*WORK ITEM*
In the records, find each line where "behind" occurs, and copy it.

*SOURCE DATA*
++++

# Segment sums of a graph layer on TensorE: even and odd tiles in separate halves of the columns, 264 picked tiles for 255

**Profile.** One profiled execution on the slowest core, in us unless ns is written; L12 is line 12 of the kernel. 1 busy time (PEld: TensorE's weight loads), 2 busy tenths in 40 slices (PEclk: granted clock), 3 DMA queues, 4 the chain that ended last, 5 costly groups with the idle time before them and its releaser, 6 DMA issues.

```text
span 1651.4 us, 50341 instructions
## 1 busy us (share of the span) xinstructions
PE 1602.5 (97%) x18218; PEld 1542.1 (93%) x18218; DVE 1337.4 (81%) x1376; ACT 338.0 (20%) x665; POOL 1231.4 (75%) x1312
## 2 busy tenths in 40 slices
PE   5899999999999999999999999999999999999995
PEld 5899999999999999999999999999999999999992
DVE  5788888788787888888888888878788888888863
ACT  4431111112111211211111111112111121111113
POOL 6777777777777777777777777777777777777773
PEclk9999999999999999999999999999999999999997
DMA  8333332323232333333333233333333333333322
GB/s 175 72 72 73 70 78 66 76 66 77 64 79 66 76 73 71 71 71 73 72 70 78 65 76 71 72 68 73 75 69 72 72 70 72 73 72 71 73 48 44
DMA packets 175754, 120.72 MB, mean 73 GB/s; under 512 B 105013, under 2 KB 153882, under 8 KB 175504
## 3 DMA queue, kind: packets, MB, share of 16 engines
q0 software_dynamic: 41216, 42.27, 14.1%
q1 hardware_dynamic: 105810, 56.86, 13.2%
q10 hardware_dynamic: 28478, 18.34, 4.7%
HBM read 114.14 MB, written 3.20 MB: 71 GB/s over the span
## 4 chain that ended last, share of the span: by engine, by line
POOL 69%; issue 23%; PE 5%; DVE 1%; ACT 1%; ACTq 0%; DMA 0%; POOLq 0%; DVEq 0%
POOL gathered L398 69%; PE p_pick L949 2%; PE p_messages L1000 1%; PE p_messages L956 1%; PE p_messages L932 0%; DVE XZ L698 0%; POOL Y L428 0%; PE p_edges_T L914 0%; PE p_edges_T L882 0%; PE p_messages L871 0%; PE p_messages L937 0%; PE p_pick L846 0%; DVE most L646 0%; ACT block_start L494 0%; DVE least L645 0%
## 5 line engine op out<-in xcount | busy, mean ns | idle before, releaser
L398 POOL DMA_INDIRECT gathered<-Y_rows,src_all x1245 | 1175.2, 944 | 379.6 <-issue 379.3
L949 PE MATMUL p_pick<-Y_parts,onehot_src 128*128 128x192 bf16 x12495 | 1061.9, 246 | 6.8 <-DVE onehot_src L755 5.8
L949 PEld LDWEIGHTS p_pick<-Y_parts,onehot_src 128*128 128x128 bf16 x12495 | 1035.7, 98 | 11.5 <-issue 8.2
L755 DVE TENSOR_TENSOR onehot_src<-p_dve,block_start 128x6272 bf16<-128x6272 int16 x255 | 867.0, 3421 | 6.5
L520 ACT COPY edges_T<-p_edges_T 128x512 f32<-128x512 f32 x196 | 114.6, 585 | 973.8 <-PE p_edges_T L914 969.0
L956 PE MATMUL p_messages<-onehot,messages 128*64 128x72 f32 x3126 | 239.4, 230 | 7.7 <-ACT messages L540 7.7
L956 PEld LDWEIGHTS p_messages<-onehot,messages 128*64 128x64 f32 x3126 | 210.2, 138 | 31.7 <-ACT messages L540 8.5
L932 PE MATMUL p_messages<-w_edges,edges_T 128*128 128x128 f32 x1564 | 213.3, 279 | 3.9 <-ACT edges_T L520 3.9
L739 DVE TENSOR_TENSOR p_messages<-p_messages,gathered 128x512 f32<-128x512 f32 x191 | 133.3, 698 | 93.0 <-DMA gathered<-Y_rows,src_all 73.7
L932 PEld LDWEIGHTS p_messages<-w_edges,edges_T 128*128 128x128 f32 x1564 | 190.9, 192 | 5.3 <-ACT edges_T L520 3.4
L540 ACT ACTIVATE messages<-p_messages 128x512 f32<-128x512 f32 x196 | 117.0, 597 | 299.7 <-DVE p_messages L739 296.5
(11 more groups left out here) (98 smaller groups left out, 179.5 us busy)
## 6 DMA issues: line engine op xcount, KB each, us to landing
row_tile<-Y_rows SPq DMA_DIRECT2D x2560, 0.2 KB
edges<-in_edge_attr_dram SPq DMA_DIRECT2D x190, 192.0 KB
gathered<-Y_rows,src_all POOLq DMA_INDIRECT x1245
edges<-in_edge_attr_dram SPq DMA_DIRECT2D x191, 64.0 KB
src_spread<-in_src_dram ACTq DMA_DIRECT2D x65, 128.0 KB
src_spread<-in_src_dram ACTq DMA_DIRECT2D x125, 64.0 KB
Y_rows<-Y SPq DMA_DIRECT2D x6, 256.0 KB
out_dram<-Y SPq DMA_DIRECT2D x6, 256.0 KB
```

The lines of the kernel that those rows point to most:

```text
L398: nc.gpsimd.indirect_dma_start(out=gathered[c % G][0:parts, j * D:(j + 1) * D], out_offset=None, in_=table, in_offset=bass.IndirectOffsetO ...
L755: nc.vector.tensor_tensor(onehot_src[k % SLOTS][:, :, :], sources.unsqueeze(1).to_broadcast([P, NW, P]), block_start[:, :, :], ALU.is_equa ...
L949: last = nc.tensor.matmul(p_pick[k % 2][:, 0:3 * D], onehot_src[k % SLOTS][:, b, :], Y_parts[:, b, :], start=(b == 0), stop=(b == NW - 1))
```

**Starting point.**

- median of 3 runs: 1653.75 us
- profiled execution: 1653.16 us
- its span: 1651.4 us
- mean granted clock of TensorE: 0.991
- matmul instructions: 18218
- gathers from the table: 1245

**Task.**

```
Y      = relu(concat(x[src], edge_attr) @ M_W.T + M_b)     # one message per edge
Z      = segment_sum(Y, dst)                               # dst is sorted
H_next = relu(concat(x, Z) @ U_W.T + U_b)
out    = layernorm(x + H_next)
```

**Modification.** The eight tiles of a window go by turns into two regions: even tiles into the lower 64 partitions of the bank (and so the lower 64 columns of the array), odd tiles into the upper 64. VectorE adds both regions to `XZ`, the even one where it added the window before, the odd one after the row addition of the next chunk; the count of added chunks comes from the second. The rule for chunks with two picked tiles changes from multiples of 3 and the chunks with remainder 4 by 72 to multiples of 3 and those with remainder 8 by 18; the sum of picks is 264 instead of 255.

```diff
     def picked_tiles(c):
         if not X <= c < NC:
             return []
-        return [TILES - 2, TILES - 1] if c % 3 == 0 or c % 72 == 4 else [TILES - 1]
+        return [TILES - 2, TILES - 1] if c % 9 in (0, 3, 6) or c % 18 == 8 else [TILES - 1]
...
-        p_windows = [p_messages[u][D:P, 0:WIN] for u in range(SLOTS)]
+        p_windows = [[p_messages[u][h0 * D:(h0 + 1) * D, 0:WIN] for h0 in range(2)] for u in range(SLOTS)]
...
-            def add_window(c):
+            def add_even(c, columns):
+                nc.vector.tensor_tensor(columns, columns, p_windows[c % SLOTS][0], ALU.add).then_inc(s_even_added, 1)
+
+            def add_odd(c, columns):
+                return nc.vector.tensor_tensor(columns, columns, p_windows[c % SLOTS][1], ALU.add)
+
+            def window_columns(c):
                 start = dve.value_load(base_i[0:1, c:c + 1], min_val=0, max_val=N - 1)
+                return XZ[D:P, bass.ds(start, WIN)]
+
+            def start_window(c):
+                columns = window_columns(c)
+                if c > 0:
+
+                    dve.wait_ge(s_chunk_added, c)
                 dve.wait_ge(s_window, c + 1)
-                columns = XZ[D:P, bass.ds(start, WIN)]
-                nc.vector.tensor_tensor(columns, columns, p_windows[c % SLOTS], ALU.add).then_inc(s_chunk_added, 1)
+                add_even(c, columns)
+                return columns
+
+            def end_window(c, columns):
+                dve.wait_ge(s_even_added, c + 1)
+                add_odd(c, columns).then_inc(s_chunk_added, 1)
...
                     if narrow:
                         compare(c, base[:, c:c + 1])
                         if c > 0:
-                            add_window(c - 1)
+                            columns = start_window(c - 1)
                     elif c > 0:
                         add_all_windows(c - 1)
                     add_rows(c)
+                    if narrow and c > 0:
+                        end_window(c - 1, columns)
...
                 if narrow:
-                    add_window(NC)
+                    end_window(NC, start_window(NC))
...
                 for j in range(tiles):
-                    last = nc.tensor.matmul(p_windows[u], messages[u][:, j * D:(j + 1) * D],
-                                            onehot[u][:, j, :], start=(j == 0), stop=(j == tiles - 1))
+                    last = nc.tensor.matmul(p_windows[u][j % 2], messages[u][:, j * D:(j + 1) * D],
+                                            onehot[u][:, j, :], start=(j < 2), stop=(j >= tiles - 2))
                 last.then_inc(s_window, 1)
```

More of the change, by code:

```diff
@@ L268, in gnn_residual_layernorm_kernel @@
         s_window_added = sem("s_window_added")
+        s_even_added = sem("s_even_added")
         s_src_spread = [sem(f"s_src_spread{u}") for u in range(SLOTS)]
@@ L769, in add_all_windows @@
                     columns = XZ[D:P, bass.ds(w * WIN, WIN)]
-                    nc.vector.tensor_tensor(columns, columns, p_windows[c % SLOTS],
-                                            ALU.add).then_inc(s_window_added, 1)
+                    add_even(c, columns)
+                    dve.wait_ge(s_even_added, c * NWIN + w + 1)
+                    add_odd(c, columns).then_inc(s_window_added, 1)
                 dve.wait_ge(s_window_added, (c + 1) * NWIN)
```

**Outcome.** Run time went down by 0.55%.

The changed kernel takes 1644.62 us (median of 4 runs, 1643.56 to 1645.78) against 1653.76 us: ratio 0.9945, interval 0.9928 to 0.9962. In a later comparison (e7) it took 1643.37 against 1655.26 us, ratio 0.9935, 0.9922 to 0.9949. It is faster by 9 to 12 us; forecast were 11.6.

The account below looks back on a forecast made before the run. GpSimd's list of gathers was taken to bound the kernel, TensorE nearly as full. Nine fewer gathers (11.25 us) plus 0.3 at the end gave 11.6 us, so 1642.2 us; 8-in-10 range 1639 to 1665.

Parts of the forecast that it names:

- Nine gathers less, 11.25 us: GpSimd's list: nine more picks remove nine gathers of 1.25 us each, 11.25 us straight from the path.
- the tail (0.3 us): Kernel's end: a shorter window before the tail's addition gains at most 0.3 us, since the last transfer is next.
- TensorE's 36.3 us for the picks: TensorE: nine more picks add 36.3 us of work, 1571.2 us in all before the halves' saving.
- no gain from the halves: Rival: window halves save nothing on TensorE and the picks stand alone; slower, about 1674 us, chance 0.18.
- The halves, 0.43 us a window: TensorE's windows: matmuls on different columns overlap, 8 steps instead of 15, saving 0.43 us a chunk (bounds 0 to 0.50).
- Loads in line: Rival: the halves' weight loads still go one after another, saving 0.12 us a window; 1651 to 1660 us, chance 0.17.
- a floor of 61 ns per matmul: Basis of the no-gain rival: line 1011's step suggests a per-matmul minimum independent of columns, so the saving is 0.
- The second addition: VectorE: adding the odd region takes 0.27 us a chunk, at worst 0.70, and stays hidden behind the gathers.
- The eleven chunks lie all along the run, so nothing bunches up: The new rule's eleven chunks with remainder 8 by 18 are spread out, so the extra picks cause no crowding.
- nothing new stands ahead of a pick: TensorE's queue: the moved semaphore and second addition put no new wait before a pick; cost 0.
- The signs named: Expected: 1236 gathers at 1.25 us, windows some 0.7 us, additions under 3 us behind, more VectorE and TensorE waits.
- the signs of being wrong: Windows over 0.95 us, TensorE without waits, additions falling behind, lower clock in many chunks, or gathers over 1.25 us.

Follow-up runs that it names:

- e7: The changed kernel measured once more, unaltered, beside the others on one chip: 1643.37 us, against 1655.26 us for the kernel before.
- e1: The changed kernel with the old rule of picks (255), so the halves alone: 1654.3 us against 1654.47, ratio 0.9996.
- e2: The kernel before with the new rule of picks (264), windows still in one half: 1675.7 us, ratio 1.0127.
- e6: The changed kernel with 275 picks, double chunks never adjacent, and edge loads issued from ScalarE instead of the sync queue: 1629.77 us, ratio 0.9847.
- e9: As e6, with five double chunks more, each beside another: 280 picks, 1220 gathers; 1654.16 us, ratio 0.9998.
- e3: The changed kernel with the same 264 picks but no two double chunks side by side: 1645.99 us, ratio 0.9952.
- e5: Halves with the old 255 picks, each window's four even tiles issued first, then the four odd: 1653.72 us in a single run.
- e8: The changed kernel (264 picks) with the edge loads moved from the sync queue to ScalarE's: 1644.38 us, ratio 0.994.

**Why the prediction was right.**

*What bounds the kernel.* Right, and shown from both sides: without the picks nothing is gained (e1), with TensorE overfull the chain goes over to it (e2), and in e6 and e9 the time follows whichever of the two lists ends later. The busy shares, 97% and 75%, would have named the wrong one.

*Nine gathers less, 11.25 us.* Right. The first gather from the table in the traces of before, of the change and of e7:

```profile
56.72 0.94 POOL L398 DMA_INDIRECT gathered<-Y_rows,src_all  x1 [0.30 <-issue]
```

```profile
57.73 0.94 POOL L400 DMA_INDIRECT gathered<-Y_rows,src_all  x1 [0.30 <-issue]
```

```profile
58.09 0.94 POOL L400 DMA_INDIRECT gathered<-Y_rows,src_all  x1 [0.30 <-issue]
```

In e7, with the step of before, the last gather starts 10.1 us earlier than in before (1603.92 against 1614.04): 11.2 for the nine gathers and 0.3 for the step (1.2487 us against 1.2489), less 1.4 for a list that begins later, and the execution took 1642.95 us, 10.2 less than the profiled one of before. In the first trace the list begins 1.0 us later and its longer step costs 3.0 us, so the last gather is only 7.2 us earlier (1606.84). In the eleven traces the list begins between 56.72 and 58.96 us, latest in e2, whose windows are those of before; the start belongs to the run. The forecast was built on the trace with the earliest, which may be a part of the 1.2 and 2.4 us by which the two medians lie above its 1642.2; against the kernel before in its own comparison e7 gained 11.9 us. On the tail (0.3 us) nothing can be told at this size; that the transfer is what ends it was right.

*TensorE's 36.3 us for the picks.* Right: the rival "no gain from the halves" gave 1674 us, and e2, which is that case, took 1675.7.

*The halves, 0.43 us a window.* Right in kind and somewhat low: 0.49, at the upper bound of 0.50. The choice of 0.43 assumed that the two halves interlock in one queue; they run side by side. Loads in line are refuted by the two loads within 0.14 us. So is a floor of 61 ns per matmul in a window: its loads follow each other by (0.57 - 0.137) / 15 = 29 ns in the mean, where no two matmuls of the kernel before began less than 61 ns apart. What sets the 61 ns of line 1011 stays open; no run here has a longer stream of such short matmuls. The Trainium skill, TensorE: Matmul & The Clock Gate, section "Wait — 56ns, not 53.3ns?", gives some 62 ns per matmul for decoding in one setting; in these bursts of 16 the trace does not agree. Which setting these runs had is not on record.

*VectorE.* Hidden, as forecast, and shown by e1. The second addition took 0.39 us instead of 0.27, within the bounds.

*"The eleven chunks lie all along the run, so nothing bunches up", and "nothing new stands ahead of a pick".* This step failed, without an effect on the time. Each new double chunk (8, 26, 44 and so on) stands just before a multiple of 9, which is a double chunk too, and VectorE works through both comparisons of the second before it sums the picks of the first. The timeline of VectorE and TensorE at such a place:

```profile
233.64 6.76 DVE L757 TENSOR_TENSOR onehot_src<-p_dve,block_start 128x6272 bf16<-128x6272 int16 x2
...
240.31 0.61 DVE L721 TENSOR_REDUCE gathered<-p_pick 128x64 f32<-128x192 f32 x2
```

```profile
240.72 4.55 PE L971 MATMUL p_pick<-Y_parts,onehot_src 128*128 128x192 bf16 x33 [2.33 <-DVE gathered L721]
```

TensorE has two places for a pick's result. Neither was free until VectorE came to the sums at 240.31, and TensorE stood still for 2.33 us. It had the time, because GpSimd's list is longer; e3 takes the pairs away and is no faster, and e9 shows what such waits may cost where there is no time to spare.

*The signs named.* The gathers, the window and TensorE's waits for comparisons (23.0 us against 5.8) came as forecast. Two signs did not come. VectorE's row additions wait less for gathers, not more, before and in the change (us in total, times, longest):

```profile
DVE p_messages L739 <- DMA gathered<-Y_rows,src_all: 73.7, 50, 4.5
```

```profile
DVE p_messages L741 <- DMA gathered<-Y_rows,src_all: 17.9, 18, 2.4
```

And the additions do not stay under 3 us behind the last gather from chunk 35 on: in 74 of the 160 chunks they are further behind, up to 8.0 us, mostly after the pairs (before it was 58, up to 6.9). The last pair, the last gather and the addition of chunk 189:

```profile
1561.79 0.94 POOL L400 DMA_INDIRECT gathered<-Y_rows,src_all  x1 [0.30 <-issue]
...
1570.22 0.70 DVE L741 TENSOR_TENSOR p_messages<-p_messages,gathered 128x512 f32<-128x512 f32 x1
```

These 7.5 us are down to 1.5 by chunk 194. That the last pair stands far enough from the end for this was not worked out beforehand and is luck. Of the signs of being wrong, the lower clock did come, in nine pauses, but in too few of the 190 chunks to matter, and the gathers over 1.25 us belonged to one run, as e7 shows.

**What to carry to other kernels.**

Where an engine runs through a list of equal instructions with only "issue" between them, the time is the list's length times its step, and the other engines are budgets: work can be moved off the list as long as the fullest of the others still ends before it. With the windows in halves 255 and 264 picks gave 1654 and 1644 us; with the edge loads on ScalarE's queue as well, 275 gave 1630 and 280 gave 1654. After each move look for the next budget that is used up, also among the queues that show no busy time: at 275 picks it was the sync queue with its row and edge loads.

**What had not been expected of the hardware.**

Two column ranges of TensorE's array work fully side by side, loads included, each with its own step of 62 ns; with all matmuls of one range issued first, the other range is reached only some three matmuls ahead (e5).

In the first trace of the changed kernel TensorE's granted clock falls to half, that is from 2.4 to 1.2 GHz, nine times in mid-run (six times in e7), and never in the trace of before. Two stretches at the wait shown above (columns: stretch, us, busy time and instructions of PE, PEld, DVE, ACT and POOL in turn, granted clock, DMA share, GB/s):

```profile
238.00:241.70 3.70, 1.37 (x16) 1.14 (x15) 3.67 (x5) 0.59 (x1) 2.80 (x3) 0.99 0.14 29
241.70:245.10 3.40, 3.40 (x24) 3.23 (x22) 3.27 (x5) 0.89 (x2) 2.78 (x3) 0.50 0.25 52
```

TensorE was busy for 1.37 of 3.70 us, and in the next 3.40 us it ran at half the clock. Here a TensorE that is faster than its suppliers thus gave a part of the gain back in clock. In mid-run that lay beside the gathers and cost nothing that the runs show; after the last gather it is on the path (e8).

++++

*SOLUTION FOR THIS PROBLEM*
- The second addition: VectorE: adding the odd region takes 0.27 us a chunk, at worst 0.70, and stays hidden behind the gathers.
- The signs named: Expected: 1236 gathers at 1.25 us, windows some 0.7 us, additions under 3 us behind, more VectorE and TensorE waits.
- the signs of being wrong: Windows over 0.95 us, TensorE without waits, additions falling behind, lower clock in many chunks, or gathers over 1.25 us.
And the additions do not stay under 3 us behind the last gather from chunk 35 on: in 74 of the 160 chunks they are further behind, up to 8.0 us, mostly after the pairs (before it was 58, up to 6.9). The last pair, the last gather and the addition of chunk 189:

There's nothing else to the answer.